En cas d’oxygénothérapie, rappeler au patient de respecter la posologie. Le traitement n’est efficace que s’il est pris de façon continue au moins 15 heures par jour. Les effets secondaires sont minimes et locaux (sécheresse nasale et pharyngée) si les conditions de sécurité sont respectées : ne pas fumer avec l’oxygène, éviter la proximité de sources de chaleur, ne pas utiliser de corps gras, ni d’aérosol pressurisé.
Attention à l’automédication : les opiacés, antihistaminiques et psychotropes peuvent augmenter le risque de dépression respiratoire.


A PROPOS DE L’ALIMENTATION

La digestion consommant de l’oxygène, il est recommandé de fractionner les repas. De même, les aliments glucidiques d’index glycémique faible (légumes secs, pain complet) sont à privilégier par rapport à ceux d’index glycémique élevé.
Pour éviter la dénutrition, veiller à préserver l’onctuosité des plats. Privilégier les huiles riches en oméga-3. Conseiller les protéines animales, mieux absorbées que les protéines végétales afin de lutter contre la diminution de la masse maigre.
En cas de dénutrition, recourir aux compléments nutritionnels oraux, à prédominance glucidique, enrichis en protéines et en antioxydants. La posologie de 125 ml, 3 fois par jour, semble être efficace pour éviter l’accroissement du volume gastrique pouvant provoquer une dyspnée post-prandiale.

question de patient Ma petite-fille se marie à l’étranger. J’ai besoin d’oxygène 24h/24, puis-je prendre l’avion ?

«Il est possible de prendre l’avion sous oxygénothérapie. Néanmoins, l’altitude peut aggraver l’hypoxémie et votre médecin peut juger nécessaire d’adapter le débit d’oxygène. Il faut prévenir le service médical de la compagnie d’aviation qui vous enverra un imprimé à faire remplir par votre médecin, vous permettant de bénéficier d’une assistance spéciale. »

question de patient Prendre un traitement par corticoïdes inhalés à vie, ce n’est pas trop dangereux ?

«L’usage en inhalation des corticoïdes limite leur passage dans la circulation sanguine. Leur dosage faible, par rapport aux corticoïdes oraux, a un moindre retentissement sur l’organisme.
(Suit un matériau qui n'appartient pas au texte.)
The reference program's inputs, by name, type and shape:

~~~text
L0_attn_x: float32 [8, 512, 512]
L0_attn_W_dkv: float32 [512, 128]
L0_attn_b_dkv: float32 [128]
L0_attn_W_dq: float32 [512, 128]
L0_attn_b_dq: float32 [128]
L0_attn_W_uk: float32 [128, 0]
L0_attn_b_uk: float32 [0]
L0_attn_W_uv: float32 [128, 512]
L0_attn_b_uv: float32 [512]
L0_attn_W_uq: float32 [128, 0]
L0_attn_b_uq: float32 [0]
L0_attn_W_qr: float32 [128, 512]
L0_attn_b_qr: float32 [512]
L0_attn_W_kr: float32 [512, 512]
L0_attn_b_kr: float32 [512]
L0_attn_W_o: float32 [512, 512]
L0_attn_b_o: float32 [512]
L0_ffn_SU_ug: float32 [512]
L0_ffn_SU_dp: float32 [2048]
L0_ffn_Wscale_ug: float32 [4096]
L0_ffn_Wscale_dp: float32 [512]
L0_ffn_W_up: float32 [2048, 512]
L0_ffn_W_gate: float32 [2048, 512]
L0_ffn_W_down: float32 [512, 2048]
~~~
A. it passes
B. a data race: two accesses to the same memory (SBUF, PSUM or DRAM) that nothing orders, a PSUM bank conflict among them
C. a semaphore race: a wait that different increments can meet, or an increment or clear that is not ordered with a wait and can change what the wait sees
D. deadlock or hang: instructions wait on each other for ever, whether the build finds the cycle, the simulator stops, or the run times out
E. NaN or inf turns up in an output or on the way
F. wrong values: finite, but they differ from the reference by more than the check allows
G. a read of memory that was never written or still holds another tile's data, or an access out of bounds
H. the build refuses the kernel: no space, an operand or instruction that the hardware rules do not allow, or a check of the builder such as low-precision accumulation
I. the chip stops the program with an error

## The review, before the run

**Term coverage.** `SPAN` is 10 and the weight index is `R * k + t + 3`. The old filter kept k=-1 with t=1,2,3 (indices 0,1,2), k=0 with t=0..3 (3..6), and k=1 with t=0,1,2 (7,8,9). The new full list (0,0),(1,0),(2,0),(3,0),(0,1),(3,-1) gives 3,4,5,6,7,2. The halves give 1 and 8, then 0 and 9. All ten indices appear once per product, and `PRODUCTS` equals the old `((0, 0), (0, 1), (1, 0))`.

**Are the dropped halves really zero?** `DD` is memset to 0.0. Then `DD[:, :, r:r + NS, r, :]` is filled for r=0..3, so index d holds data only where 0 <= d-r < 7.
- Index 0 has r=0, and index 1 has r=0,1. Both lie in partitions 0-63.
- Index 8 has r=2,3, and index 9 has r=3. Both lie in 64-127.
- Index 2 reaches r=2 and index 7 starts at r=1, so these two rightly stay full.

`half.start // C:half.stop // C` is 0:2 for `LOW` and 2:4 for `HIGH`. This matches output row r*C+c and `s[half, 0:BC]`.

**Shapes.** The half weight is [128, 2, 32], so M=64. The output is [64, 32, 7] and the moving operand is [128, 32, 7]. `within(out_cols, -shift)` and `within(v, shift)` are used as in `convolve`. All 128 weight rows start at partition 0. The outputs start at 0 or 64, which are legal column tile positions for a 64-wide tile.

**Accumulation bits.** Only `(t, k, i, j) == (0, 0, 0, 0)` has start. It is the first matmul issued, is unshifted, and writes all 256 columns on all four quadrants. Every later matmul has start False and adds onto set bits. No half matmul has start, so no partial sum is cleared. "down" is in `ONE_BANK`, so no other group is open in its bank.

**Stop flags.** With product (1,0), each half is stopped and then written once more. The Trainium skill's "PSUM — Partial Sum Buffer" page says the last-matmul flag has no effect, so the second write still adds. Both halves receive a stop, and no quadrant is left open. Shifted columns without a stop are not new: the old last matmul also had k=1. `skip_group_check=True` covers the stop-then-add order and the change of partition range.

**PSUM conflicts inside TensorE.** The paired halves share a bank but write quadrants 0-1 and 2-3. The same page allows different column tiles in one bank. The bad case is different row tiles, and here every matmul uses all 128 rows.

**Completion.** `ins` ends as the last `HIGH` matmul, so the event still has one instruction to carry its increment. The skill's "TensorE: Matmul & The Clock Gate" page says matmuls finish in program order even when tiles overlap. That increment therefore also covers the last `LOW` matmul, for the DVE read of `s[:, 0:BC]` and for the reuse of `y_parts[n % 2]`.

Pour diminuer le passage systémique, le rinçage buccal, sans avaler, est indispensable.»

EN SAVOIR PLUS

Fédération française des associations et amicales de malades insuffisants ou handicapés respiratoires

bpco.ffaair.org Des informations pratiques sur la BPCO accessibles au grand public.

Sources : medicaments.gouv.fr ; s : substituable.

VEMS : volume respiratoire maximal en une seconde ; CV : capacité vitale forcée.

Onbrez : 1 inhalation le matin. Utilisation ne nécessitant pas de coordination main bouche. Après avoir installé la gélule dans sa loge et refermé l’embout buccal, appuyer sur les 2 poussoirs latéraux. Expirer en dehors du dispositif, placer l’embout dans la bouche et inspirer profondément. Spiriva : 1 gélule à inhaler le matin ou le soir. Ne pas dépasser 1 prise/jour. L’ordre de prise entre Onbrez et Spiriva est indifférent. La gélule doit être insérée dans la chambre centrale de l’Handihaler. Son contenu sera vidé complètement par plusieurs inhalations. Ne pas souffler dans l’appareil. Ventoline : 1 à 2 bouffées si besoin. Utilisation nécessitant une bonne coordination main et bouche.